Consider a galvanic cell based on the following half-reactions: $$\begin{array}{ll}{\text {}} & { \mathscr{E}^{\circ}(\mathbf{V}) } \\ \hline {\mathrm{La}^{3+}+3 \mathrm{e}^{-} \longrightarrow \mathrm{La}} & {-2.37} \\\ {\mathrm{Fe}^{2+}+2 \mathrm{e}^{-} \longrightarrow \mathrm{Fe}} & {-0.44}\end{array}$$ a. What is the expected cell potential with all components in their standard states? b. What is the oxidizing agent in the overall cell reaction? c. What substances make up the anode compartment? d. In the standard cell, in which direction do the electrons flow? e. How many electrons are transferred per unit of cell reaction? f. If this cell is set up at \(25^{\circ} \mathrm{C}\) with \(\left[\mathrm{Fe}^{2+}\right]=2.00 \times 10^{-4} M\) and \(\left[\mathrm{La}^{3+}\right]=3.00 \times 10^{-3} M,\) what is the expected cell potential?

To calculate the expected cell potential, we must first identify the two half-reactions as reduction and oxidation reactions. The half-reaction with more positive standard reduction potential will proceed as reduction and the other will undergo oxidation. In this case, \(\mathrm{Fe}^{2+}+2 \mathrm{e}^{-} \longrightarrow \mathrm{Fe}\) has a higher standard \(\mathscr{E}^{\circ}\) than \(\mathrm{La}^{3+}+3 \mathrm{e}^{-} \longrightarrow \mathrm{La}\), so Fe is undergoing reduction, and La is undergoing oxidation. By reversing the La half-reaction, we can obtain the oxidation half-reaction and its standard potential. Now, the oxidation half-reaction is \(\mathrm{La} \longrightarrow \mathrm{La}^{3+} + 3 \mathrm{e}^{-}\), with standard potential \(\mathscr{E}^{\circ}=+2.37\) V. The net cell potential can be calculated as: \(\mathscr{E}_{cell}^{\circ} = \mathscr{E}_{cathode}^{\circ} - \mathscr{E}_{anode}^{\circ}\)

Now, using the given standard potentials, we can calculate the expected cell potential under standard conditions. \(\mathscr{E}_{cell}^{\circ} = (-0.44) - (+2.37)=-2.81\) V.

The oxidizing agent is a substance that gains electrons in a redox reaction.

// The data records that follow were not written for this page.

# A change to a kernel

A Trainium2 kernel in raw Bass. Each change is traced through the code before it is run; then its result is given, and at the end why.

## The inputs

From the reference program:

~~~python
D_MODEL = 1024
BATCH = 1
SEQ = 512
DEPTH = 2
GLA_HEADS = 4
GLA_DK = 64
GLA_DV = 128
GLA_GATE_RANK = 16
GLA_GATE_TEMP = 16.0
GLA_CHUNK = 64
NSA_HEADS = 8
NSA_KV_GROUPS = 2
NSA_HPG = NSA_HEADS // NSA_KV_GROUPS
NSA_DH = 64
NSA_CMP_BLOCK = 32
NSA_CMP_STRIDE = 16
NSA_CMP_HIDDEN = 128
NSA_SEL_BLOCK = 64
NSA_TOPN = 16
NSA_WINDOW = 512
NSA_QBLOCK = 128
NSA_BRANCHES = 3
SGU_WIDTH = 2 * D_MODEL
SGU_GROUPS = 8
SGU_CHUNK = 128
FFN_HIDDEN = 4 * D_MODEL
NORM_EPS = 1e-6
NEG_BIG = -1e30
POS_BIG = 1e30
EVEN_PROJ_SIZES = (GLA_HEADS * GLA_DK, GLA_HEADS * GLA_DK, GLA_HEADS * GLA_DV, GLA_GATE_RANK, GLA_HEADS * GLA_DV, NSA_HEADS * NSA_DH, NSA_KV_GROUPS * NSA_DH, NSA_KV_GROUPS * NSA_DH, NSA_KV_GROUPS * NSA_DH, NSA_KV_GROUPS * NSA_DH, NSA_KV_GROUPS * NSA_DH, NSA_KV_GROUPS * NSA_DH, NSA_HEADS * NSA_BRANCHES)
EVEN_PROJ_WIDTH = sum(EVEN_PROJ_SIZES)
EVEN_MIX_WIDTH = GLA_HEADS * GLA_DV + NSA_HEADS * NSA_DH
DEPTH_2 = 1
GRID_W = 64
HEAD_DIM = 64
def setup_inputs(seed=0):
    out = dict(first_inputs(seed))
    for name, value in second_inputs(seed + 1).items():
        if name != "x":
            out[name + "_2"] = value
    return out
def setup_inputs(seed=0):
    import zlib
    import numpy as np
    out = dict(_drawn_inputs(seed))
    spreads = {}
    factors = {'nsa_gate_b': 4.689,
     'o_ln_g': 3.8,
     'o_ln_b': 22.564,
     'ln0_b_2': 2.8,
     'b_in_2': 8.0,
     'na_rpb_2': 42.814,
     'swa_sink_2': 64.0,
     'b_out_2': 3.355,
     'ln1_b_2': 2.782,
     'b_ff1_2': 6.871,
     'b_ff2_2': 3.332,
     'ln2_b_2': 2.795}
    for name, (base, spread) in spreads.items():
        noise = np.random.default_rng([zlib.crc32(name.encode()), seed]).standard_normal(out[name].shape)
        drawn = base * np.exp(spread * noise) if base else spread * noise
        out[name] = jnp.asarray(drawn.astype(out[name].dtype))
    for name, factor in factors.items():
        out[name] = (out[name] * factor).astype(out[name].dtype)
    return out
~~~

In this case, the oxidizing agent in the overall cell reaction is the reduced form of the reduction half-reaction: \(\mathrm{Fe}^{2+}\).

The anode compartment consists of the substances that are oxidized. In this case, it is \(\mathrm{La}\) and \(\mathrm{La}^{3+}\).

In a galvanic cell, electrons flow from the anode to the cathode. In this reaction, electrons flow from the La compartment (the anode) to the Fe compartment (the cathode).

To determine the number of electrons transferred per unit of cell reaction, we need to balance the redox equation: \(2\mathrm{La} + 3\mathrm{Fe}^{2+} \longrightarrow 2\mathrm{La}^{3+} + 3\mathrm{Fe}\) In this balanced equation, 6 electrons are being transferred.

To calculate the cell potential under non-standard conditions, we can use the Nernst equation: \(\mathscr{E}_{cell} = \mathscr{E}_{cell}^{\circ} - \frac{0.05916}{n} \log(Q)\), where n is the number of electrons transferred (in our case, n=6) and Q is the reaction quotient. For our reaction, \(Q = \frac{[\mathrm{La}^{3+}]^{2}}{[\mathrm{Fe}^{2+}]^{3}} = \frac{(3.00\times10^{-3})^{2}}{(2.00\times10^{-4})^{3}}\) Now, substituting the values into the equation, we get: \(\mathscr{E}_{cell} = -2.81 - \frac{0.05916}{6} \log\left( \frac{(3.00\times10^{-3})^{2}}{(2.00\times10^{-4})^{3}} \right) \) After calculating, we find the non-standard cell potential to be \(\mathscr{E}_{cell} = -2.66\) V.